While you’re decluttering your closets and organizing your garage, there’s something else that desperately needs some deep spring-cleaning stye cleaning.
Your business priorities.Because your to-do list might be a hoarder’s edition disaster.
My daughter is not a baby anymore, which means all the infant stuff has to go. Baby swings, carriers, rattles she never used…let me tell ya, the clutter from that first year is real.
The same thing happens when you’re an accidental entrepreneur. You accumulate so much advice, so many platforms, so many tools that by the time you look up, you’re drowning in your own to-do list.
Time for some spring cleaning (regardless of when you’re reading this).
Today we’re pulling in the timeliness of spring cleaning into your business because I think it’s time to spring clean your priorities.
And spring cleaning your priorities IS the priority.
Table of Contents
- Why Does Your TPT Business Feel Like You’re Drinking From a Fire Hose?
- Which Business Activities Actually Make You Money (And Which Are Just Busy Work)?
- Should You Quit Instagram If It’s Not Making You Money?
- What Can You Automate in Your TPT Business?
- When Should You Outsource vs. Keep Doing Everything Yourself?
- How Do You Focus on One Goal Without Feeling Guilty About Everything Else?
Why Does Your Digital Product Business Feel Like You’re Drinking From a Fire Hose?
When you first step into the world of creative entrepreneurship, it’s a lot less “I’ve got this!” and a lot more “am I drowning yet?”
Feels like drinking from a fire hose, right?
Everywhere you turn, advice comes at you fast—from folks just a few steps ahead.
And you think, “Well, they must know something I don’t.”
So you add another platform.
Try a shiny new tool.
Sign up for the membership “everyone loves.”
Layer after layer, you pile it on.
Until, one day, you look up and realize what started as a simple side hustle for a little extra cash has grown into a tangled mess.
- A bloated list of random expenses you barely recognize from your bank statement
- “Help” that isn’t helping your ROI
- Tools and tech that too complicated to really use
- Subscriptions you feel guilty for not using—because someone on Instagram said you should
And heaven forbid you cancel something…what if you actually needed it? So, you let it linger. (you’re def not alone on this.)
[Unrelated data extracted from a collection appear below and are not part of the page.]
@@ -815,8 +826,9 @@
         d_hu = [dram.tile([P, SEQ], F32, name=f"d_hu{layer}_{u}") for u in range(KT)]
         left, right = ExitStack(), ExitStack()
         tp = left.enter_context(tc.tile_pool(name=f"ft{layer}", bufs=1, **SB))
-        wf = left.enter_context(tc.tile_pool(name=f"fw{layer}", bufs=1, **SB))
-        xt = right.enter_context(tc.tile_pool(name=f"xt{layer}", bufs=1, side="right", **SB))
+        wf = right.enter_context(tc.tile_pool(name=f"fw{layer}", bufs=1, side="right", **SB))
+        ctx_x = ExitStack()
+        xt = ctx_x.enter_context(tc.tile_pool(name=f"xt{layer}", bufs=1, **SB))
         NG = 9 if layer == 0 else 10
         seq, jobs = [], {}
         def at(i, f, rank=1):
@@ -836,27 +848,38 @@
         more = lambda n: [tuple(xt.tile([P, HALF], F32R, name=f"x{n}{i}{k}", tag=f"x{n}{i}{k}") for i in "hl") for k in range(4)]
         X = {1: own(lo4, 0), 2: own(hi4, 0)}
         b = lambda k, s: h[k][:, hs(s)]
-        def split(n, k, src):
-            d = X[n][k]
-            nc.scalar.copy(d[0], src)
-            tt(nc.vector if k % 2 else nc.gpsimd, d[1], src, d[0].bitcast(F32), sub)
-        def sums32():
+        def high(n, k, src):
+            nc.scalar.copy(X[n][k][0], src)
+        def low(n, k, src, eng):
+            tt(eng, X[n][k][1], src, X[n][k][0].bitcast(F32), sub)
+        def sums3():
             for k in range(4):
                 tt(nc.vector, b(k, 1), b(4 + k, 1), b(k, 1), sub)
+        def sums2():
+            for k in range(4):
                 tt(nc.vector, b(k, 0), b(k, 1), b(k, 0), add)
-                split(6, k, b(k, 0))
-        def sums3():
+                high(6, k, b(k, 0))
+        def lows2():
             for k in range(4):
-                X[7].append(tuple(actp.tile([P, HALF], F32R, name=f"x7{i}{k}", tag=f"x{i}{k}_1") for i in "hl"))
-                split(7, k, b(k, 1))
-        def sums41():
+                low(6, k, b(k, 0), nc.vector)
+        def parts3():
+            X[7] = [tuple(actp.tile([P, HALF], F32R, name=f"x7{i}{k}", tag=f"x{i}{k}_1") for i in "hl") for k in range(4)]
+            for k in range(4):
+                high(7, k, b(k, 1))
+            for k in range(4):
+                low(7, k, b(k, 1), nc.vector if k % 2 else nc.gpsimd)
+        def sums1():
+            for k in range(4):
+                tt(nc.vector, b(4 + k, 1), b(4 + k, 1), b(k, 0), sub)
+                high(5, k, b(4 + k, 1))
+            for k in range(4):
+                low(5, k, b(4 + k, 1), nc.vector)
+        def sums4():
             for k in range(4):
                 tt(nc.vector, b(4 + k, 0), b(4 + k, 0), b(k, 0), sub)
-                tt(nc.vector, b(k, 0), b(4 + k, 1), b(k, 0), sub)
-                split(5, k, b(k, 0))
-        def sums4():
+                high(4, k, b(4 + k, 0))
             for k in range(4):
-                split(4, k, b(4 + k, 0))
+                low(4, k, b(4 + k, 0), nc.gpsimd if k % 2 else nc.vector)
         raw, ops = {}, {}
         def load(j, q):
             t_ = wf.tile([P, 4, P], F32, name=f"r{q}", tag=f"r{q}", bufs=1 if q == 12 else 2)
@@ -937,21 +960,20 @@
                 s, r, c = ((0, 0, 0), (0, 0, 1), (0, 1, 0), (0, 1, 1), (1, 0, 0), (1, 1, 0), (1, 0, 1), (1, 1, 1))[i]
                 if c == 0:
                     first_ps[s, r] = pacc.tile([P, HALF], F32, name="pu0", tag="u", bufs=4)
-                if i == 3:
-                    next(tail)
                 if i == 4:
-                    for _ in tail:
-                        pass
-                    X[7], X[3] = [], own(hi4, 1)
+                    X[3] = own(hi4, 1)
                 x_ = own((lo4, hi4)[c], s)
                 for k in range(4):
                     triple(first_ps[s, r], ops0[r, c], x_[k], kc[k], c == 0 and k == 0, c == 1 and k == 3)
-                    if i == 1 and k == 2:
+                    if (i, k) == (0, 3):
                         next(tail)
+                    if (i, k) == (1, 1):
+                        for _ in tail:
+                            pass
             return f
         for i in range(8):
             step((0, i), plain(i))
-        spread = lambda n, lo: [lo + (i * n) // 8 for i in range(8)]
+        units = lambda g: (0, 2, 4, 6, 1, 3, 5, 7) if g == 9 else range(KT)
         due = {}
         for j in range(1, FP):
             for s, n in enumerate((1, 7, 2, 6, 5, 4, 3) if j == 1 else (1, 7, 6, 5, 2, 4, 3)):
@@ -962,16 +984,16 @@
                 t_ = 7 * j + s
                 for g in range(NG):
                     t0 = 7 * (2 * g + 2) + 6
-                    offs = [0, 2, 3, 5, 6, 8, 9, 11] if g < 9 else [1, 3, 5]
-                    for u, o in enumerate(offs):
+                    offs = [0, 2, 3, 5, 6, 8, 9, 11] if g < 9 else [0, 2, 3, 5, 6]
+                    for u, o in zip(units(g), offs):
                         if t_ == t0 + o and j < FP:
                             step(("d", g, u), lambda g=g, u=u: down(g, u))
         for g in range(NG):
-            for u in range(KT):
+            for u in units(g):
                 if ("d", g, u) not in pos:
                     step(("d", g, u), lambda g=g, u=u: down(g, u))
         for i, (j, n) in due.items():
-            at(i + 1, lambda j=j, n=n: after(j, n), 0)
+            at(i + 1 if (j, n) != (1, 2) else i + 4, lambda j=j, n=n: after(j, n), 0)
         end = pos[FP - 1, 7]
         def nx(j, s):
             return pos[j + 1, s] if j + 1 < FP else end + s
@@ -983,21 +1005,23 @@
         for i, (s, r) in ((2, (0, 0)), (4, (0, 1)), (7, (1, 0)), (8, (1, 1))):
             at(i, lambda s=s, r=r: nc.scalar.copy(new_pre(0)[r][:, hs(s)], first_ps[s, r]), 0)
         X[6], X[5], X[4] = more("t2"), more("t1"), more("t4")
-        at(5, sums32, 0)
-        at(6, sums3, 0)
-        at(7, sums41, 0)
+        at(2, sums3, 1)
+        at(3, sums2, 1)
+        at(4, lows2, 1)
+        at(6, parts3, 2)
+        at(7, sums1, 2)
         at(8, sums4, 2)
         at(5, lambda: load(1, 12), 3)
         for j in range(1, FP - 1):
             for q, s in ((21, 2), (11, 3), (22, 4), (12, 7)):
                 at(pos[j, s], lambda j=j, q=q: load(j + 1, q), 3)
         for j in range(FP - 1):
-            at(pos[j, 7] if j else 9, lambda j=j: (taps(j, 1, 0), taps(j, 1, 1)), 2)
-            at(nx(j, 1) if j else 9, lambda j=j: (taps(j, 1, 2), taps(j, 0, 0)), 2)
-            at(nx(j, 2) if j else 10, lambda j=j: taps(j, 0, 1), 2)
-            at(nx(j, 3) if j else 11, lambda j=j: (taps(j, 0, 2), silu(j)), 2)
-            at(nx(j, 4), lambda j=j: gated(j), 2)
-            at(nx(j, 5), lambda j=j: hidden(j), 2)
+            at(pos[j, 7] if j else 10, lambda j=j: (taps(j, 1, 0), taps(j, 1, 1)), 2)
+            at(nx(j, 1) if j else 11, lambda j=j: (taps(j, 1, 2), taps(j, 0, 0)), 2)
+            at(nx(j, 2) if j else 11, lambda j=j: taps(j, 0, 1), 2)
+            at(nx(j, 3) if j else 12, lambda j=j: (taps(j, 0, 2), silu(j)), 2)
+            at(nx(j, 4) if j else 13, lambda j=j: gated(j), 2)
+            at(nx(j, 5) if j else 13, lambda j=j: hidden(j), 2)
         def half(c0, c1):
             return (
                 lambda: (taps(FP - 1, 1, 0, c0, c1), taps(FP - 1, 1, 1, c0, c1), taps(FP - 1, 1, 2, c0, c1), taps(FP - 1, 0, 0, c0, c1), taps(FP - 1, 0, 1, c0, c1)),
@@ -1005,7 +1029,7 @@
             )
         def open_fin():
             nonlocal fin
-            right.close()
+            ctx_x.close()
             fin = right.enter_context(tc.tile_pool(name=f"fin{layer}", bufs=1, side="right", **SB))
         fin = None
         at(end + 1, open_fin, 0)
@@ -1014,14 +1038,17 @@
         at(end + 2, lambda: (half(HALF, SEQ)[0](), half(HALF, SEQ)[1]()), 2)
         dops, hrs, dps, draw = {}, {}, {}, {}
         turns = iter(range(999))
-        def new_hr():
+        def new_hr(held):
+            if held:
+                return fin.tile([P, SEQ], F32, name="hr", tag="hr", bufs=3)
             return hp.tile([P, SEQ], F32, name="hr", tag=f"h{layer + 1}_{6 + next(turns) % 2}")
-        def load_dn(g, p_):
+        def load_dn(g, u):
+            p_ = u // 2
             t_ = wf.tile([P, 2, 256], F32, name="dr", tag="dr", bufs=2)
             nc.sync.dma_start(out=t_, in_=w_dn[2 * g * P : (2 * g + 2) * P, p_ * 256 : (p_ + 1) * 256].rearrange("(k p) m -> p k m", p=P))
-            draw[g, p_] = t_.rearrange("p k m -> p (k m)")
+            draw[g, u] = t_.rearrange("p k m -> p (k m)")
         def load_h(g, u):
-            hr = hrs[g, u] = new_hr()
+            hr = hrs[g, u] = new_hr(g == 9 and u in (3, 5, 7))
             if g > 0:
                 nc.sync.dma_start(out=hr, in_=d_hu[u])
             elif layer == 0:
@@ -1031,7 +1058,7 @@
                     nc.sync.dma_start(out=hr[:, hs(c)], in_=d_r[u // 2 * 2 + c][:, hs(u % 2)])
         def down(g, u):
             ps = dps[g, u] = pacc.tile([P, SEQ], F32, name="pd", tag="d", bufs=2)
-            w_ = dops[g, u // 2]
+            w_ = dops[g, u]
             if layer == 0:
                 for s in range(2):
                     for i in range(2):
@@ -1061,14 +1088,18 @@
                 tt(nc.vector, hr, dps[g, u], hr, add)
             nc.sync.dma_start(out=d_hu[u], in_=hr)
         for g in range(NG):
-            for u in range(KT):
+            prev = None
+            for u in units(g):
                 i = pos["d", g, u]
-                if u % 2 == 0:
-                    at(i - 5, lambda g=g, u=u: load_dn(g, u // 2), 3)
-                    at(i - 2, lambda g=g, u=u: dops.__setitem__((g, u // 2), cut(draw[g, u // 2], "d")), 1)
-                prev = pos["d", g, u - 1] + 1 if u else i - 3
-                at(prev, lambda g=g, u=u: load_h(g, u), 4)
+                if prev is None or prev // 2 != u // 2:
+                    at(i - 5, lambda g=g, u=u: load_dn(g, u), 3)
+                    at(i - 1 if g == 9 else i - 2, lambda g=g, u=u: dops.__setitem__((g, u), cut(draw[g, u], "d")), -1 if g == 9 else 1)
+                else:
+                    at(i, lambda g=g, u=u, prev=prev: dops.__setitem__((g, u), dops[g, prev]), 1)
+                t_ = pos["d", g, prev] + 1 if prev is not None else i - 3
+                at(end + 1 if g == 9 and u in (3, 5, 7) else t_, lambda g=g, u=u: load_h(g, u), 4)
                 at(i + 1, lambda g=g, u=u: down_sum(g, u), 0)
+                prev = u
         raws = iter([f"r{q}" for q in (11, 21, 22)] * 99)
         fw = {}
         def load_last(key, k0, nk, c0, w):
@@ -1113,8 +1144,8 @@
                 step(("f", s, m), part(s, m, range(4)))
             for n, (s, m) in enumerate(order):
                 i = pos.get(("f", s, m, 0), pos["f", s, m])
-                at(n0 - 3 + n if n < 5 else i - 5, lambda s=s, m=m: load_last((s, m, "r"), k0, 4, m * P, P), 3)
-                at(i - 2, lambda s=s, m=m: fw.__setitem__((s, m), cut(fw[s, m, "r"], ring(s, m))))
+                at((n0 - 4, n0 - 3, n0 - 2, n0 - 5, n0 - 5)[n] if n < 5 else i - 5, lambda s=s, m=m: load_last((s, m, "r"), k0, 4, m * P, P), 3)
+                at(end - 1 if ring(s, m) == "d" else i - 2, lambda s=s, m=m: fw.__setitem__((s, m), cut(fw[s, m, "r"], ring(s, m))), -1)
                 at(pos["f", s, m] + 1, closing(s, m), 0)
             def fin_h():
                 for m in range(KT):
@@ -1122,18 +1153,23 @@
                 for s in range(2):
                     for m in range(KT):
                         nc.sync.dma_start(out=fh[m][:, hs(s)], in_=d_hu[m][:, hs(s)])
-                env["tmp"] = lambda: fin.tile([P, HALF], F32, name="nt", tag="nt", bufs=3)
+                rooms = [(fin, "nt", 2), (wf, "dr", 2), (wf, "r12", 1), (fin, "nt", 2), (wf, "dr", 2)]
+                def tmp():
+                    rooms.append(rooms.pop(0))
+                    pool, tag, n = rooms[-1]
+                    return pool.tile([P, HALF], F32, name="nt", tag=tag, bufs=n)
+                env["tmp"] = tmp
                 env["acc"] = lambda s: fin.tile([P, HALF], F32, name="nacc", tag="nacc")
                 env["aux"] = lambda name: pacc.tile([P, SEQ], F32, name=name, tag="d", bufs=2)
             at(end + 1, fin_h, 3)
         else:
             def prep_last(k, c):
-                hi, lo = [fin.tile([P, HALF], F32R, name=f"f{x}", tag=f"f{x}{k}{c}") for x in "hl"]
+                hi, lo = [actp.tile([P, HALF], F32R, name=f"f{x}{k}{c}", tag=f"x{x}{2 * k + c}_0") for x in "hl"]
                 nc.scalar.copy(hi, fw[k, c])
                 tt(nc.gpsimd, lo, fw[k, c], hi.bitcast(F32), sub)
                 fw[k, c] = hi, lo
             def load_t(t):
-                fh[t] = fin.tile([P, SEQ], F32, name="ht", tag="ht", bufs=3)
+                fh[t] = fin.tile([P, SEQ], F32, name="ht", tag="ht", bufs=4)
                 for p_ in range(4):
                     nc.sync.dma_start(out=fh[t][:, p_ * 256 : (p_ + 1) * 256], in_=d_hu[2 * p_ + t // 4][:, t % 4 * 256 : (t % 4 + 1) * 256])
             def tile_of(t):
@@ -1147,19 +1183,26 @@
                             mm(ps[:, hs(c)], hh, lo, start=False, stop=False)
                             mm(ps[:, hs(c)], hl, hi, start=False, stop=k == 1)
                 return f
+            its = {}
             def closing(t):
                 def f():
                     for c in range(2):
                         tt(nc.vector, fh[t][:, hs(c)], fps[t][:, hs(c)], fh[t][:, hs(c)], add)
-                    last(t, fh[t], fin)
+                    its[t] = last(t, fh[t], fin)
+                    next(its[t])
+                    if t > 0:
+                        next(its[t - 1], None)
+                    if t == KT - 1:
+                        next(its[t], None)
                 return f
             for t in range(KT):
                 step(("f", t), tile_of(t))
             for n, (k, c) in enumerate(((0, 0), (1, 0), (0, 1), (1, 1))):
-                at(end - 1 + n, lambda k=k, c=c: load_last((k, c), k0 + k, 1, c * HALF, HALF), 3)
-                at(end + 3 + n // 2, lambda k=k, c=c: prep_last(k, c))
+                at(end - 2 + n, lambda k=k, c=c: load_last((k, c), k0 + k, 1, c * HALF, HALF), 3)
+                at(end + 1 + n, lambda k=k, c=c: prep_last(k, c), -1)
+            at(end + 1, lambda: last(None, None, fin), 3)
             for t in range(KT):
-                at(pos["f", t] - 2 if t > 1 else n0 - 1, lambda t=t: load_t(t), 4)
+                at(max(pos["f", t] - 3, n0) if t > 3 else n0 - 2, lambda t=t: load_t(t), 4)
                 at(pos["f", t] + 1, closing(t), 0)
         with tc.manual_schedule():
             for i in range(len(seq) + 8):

But unless you’re rolling with a 20-person, well-oiled team or you’re truly running a no-pressure hobby, you’re probably smack dab in the middle:
Wearing too many hats. Juggling too many plates. Letting way too much fall on your shoulders.
This is why spring cleaning your priorities, no matter the time of year, isn’t a “maybe one day” task, friend. It’s a line-in-the-sand, non-negotiable if you actually want a business that pays you back.
Here’s the real sabotage, if we’re honest:
If someone pulled me aside and asked, “Hey, Chynell, what’s the fastest way to tank a business?” I’d tell them, “Pile on so much overwhelm, they’re buried before they ever even get momentum.”
That’s what we’re doing to ourselves. We’re self-sabotaging by thinking we can do it all.
We say yes to everything, try to keep all the balls in the air, and before long, burnout is riding shotgun in the passenger seat.
So here’s your invitation to pull back the curtain and ask yourself:
Which Business Activities Actually Make You Money (And Which Are Just Busy Work)?
First rule of running a business that pays you back?
You’ve got to break up with busy work.
If it’s not making you money or moving the needle, it’s just…clutter.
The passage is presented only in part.